Bjørn Taale Sandberg, SVP and Head of Telenor Research.
Stopping global warming will take an all-out effort in three areas: optimising ‘everything’ to reduce energy consumption, cleaning up by removing carbon from the atmosphere, and transitioning the energy system.
The first all-out effort, optimisation, is about recycling our clothes and furniture on digital marketplaces, platooning trucks using 5G low-latency communications along motorways, and going for veggie instead of beef when ordering your burgers, to name just three ways to change. Next, removing carbon from the atmosphere and sequestering it needs to happen, but that takes energy, and that energy needs to be carbon neutral. So, we are left with transitioning the energy system as the big one, the challenge we urgently need to address.

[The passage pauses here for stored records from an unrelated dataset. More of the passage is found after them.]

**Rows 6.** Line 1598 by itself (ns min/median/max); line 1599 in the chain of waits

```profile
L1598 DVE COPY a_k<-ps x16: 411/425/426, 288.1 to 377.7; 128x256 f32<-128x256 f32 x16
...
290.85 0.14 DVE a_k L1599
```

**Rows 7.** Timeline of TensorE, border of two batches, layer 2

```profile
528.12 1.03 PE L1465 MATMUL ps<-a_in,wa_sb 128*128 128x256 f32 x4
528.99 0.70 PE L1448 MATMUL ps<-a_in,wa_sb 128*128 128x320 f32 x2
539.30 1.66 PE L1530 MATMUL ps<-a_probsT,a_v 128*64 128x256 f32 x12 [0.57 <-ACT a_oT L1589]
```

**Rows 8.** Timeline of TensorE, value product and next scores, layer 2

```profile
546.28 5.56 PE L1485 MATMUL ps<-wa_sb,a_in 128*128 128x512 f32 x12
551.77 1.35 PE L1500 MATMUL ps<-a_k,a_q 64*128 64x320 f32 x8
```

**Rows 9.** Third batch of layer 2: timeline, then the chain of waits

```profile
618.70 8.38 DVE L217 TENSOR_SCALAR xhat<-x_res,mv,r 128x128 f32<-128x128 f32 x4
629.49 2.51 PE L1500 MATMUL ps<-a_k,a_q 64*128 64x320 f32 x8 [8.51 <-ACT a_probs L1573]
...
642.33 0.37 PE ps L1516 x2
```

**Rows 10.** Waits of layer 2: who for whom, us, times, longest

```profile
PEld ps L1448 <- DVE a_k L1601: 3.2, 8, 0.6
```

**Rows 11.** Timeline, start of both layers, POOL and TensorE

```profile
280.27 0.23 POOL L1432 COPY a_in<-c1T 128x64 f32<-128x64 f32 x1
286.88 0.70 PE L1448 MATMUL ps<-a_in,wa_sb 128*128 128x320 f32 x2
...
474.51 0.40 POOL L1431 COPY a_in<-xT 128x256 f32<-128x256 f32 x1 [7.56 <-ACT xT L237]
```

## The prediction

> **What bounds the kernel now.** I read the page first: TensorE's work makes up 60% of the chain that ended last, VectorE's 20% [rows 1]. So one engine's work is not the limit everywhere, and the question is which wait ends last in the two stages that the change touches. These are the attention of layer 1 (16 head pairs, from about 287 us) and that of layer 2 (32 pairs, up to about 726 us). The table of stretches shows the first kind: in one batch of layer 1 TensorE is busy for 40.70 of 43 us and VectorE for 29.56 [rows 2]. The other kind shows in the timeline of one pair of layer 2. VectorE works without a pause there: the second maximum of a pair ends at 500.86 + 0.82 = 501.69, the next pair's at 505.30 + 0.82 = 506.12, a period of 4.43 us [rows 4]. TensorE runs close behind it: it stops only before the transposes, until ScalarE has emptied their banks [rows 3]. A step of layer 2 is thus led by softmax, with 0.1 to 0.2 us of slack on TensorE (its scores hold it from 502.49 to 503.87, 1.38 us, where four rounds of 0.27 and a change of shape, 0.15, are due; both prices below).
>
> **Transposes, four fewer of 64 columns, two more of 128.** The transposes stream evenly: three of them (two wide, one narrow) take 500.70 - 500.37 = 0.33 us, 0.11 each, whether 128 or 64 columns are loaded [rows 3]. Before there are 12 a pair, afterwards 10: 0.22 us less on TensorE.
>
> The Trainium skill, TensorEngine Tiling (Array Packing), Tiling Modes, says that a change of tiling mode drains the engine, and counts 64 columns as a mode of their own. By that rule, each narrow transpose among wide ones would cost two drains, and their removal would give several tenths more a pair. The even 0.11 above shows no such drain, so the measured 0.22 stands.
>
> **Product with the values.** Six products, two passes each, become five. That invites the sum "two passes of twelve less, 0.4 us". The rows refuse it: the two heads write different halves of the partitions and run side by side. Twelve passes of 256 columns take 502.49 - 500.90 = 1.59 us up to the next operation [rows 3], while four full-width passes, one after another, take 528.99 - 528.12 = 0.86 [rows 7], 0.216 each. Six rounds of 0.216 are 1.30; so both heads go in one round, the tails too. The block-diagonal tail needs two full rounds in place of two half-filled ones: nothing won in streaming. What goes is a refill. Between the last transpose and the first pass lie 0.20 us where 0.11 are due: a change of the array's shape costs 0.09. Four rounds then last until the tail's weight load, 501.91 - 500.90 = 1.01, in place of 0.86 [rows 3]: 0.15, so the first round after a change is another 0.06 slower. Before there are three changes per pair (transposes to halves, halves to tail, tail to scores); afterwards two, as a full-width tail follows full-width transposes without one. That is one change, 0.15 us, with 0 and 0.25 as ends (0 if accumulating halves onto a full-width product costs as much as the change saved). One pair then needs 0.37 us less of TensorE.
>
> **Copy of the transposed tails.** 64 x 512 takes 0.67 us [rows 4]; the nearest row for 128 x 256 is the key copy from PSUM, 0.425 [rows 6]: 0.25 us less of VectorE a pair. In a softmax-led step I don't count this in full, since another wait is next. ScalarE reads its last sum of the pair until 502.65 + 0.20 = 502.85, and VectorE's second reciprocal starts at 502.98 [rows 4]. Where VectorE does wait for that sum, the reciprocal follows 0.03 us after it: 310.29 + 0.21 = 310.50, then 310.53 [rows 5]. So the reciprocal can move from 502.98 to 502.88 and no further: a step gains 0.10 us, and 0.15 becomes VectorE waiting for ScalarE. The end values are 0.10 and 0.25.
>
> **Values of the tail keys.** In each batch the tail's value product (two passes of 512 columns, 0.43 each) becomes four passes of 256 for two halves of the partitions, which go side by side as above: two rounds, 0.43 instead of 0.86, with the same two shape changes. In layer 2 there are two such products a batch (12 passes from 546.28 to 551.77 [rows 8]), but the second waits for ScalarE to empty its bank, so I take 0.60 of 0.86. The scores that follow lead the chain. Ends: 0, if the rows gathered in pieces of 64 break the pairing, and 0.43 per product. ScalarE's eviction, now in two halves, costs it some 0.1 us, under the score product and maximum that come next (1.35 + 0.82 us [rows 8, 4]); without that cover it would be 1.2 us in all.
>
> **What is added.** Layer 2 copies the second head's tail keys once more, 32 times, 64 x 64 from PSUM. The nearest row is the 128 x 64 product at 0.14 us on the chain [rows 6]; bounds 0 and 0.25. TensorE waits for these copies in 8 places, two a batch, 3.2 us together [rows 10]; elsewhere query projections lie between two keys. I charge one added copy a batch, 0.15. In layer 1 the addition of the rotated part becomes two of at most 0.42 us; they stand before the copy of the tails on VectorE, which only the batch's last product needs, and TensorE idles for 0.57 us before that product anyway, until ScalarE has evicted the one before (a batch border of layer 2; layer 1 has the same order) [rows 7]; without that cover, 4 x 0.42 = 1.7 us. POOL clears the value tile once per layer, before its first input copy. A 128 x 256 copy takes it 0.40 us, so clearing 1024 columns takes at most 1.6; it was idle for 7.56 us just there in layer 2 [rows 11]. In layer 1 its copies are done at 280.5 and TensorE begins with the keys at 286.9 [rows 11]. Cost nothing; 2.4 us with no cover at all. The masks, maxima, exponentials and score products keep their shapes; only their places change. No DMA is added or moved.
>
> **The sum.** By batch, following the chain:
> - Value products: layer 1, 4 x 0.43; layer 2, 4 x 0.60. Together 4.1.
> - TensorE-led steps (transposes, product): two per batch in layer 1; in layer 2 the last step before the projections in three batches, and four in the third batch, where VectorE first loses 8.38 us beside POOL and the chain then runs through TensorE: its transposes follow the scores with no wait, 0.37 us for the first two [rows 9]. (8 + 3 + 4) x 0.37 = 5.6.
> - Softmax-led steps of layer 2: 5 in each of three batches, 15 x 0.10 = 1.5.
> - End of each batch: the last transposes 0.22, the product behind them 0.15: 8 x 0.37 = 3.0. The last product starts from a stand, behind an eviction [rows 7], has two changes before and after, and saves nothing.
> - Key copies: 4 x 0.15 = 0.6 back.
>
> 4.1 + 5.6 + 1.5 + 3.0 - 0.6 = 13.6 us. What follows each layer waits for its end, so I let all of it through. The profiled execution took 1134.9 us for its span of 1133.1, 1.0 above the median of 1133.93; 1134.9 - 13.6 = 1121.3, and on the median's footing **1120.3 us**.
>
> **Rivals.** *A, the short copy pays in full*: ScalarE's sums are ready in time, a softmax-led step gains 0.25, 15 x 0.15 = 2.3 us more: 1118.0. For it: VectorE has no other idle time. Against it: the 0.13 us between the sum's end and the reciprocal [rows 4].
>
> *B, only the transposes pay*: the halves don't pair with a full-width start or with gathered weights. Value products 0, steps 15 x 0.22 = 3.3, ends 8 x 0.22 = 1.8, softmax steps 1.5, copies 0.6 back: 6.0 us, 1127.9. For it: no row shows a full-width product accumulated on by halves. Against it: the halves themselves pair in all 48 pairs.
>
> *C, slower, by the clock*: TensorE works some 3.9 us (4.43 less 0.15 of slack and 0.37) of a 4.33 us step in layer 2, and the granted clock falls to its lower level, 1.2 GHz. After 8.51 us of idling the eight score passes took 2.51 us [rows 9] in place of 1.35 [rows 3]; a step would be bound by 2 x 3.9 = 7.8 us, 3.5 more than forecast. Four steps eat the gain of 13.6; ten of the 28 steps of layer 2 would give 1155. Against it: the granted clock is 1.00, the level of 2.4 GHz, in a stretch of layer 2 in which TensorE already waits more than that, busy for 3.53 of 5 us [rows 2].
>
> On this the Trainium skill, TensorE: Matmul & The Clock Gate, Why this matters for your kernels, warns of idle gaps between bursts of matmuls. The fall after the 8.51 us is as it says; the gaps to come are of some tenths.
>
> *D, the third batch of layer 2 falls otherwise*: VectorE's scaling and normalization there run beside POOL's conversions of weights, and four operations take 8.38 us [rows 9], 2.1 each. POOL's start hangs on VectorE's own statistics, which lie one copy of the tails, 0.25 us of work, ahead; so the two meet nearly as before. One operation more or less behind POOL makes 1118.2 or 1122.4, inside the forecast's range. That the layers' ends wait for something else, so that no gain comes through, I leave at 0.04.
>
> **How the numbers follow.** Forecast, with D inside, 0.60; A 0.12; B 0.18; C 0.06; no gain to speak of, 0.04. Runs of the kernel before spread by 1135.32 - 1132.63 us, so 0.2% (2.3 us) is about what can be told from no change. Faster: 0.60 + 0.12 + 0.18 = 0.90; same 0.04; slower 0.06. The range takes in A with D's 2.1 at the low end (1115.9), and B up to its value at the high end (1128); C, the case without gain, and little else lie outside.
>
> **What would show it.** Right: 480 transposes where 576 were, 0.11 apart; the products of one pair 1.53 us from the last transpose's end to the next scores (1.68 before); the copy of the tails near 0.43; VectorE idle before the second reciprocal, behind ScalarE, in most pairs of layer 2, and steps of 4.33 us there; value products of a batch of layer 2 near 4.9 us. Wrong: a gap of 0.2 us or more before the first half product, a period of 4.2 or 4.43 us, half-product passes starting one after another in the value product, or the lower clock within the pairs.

In Norway, we are blessed with ample hydro power, and the government is investing in offshore wind power development. At the same time, we are building power transmission cables that will make us an integral part of the European energy market. This can mean less coal burned in Europe if Norway runs a surplus, but not otherwise, so offshore wind makes sense.
An oft quoted challenge with renewables is the variability or ‘unpredictability’ of production. The wind needs to blow, or the sun must shine. That means that the energy system needs the ability to generate a ‘base load’ independently of the time of day or weather. In Norway, this will be our hydro plants – and our links to Europe. The more integrated and the smarter the system is, the better we will be able to optimise when to tap the battery – our reservoirs – and when to preserve water levels. With the necessary cables in place and a functioning energy market, we should be set. At least, here in Norway.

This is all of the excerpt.